Nash has hinted at as much in the past, and on Monday he also dropped hints that the 2014-15 NBA season could be his last in the league. That’s a bit of an open secret, but it’s still a little strange and sad to hear. Mark Medina of Inside SoCal reported this aside captured by Sport TV:
In case you can’t play the video at work, here’s the pull quote:
“I think this is my last season,” said the 40-year-old Nash in a video posted by Sport TV. “But I still love to play, practice and work on my game. I’m going to spend hopefully many many years living this life without basketball. It’ll be nice to play one more year.”
Now, that’s not exactly a confirmation, but it is close. The distinction, though, is that Nash himself probably doesn’t know if this is his last season. It would appear that the final year of his $9.7 million contract, working in his adopted hometown of Los Angeles would wrap things up in a tidy bow, but the two-time MVP is still rightfully leaving his options open.
Steve has missed 99 games over the past two seasons, as a leg fracture suffered early in 2012-13 led to back, neck and nerve pain. A Grantland documentary profiled Nash’s attempts to return to action for an injury-laden Lakers team last season, but Nash was only able to play in spurts, unable to provide even an approximation of the dominant play that marked his turns in Dallas and Phoenix.
It was rumored that the Lakers would utilize that stretch provision in order to clear immediate cap space during this offseason, knocking around $6.5 million off of Los Angeles' payroll in an attempt to lure a free-agent star. Those attempts failed, however, as the Lakers look to 2015 and beyond while working with a roster mostly made up of short-term contracts. It makes more sense, for the Lakers’ immediate future, to keep Nash and pay the entirety of his $9.7 million deal, rather than having to pay off segments of it over the next few offseasons.
This is also why, following one more lousy Lakers season spent battling injuries and mentoring Jeremy Lin (who also may not be long for Los Angeles), Nash would seem to want to retire next spring at the age of 41 and move on to the next stage of his career.
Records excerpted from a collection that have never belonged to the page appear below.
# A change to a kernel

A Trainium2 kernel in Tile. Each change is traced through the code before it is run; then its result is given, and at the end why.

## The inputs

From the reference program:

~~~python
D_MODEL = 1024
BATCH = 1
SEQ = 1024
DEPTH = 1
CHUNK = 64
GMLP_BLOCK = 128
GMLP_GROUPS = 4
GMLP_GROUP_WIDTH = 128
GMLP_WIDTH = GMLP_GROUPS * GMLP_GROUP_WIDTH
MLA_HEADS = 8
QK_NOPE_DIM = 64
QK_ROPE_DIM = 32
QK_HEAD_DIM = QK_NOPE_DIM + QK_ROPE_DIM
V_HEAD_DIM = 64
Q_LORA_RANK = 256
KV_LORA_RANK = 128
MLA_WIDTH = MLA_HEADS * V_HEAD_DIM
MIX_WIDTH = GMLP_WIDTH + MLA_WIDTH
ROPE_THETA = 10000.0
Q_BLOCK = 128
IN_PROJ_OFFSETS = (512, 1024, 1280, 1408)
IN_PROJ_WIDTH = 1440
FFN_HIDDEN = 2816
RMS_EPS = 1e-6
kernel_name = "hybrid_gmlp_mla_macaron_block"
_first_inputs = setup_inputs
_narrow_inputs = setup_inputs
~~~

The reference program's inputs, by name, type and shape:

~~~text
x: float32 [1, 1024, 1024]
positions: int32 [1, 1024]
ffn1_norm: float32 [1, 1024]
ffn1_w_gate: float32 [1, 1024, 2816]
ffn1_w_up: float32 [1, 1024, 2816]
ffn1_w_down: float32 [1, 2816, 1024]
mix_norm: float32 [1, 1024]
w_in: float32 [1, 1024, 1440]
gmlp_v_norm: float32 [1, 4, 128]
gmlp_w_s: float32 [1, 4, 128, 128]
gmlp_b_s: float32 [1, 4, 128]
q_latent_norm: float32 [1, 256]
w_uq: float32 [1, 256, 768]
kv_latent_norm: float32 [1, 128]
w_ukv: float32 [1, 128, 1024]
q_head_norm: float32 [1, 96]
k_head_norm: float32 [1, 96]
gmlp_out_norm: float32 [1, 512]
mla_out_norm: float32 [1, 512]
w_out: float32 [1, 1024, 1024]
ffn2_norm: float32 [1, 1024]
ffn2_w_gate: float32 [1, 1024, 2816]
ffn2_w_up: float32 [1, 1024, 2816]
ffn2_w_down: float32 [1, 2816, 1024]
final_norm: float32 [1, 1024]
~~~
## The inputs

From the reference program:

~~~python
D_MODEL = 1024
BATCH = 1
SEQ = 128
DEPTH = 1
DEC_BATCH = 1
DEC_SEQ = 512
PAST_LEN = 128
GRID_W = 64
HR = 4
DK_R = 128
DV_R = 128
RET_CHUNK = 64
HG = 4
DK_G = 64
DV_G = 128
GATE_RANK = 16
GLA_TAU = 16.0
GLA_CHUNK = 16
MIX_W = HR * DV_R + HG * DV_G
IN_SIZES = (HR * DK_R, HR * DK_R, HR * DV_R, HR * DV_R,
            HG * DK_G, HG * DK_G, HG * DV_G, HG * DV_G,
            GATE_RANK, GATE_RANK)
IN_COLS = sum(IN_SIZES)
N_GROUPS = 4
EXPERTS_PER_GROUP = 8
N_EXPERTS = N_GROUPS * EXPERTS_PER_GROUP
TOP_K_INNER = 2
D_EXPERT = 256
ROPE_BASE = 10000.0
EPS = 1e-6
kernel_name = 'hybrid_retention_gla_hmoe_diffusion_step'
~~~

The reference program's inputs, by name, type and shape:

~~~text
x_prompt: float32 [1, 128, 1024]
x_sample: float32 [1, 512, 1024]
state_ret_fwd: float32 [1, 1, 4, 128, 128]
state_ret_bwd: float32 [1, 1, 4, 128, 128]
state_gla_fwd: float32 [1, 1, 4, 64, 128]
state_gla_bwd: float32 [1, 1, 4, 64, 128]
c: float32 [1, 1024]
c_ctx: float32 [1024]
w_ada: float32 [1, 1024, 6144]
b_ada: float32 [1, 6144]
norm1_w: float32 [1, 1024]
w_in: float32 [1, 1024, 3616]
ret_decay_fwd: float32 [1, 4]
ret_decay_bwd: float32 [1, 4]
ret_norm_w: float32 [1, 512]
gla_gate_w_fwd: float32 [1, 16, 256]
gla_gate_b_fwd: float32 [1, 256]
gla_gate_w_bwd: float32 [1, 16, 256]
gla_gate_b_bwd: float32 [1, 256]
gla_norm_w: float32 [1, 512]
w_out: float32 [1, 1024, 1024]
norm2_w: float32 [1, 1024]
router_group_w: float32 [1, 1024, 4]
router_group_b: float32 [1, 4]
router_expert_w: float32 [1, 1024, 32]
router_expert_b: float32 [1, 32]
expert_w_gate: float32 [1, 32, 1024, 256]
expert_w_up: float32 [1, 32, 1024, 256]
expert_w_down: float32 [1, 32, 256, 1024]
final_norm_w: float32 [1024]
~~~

He still wants to play, though. He’s said as much, and nobody knows how the spring and eventual summer of 2015 are going to shape up.
Nash could rebound with a bounce-back year, another team (or even the Lakers) might be interested in his services for years beyond 2015, and he could decide to carry on. Stranger things have happened, and Nash knows this – as this was the guy many NBA observers (and even his employers) were just about writing off as he worked through heel and back injuries entering the 2000 offseason. This is the same guy that had to fight for his starting job with new Dallas signee Howard Eisley. Steve Nash has been through some stuff.
Including bogus reports of 2013-14 acting as his final year, a ridiculous notion considering that Nash would both willingly walk away from nearly $10 million, and decide to go out on a limping note. There’s no guarantee that Nash won’t be forced to limp into the sunset following 2014-15, but he was never going to decline an eight-figure salary and a chance to attempt to retire on his own, healthier, terms.
The Lakers’ offseason haul was not a great one. The team introduced Byron Scott as head coach on Tuesday, a move that was met with a giant yawn around the league, and though earning a draft pick for taking on Lin’s salary is to be celebrated, the team did not make the franchise-altering moves that it had hoped to. It will have Kobe Bryant and Nash back at full strength when camp rolls around, but how much does that even matter in 2014?
What does matter is that the greatest shooting and point guard of their generation will get a chance to play worry-free basketball again, even if the win/loss payoff isn’t what they’re used to. And that Nash, as he deserves to, will get to make his own decision as to whether the 2014-15 season will be his last in the NBA.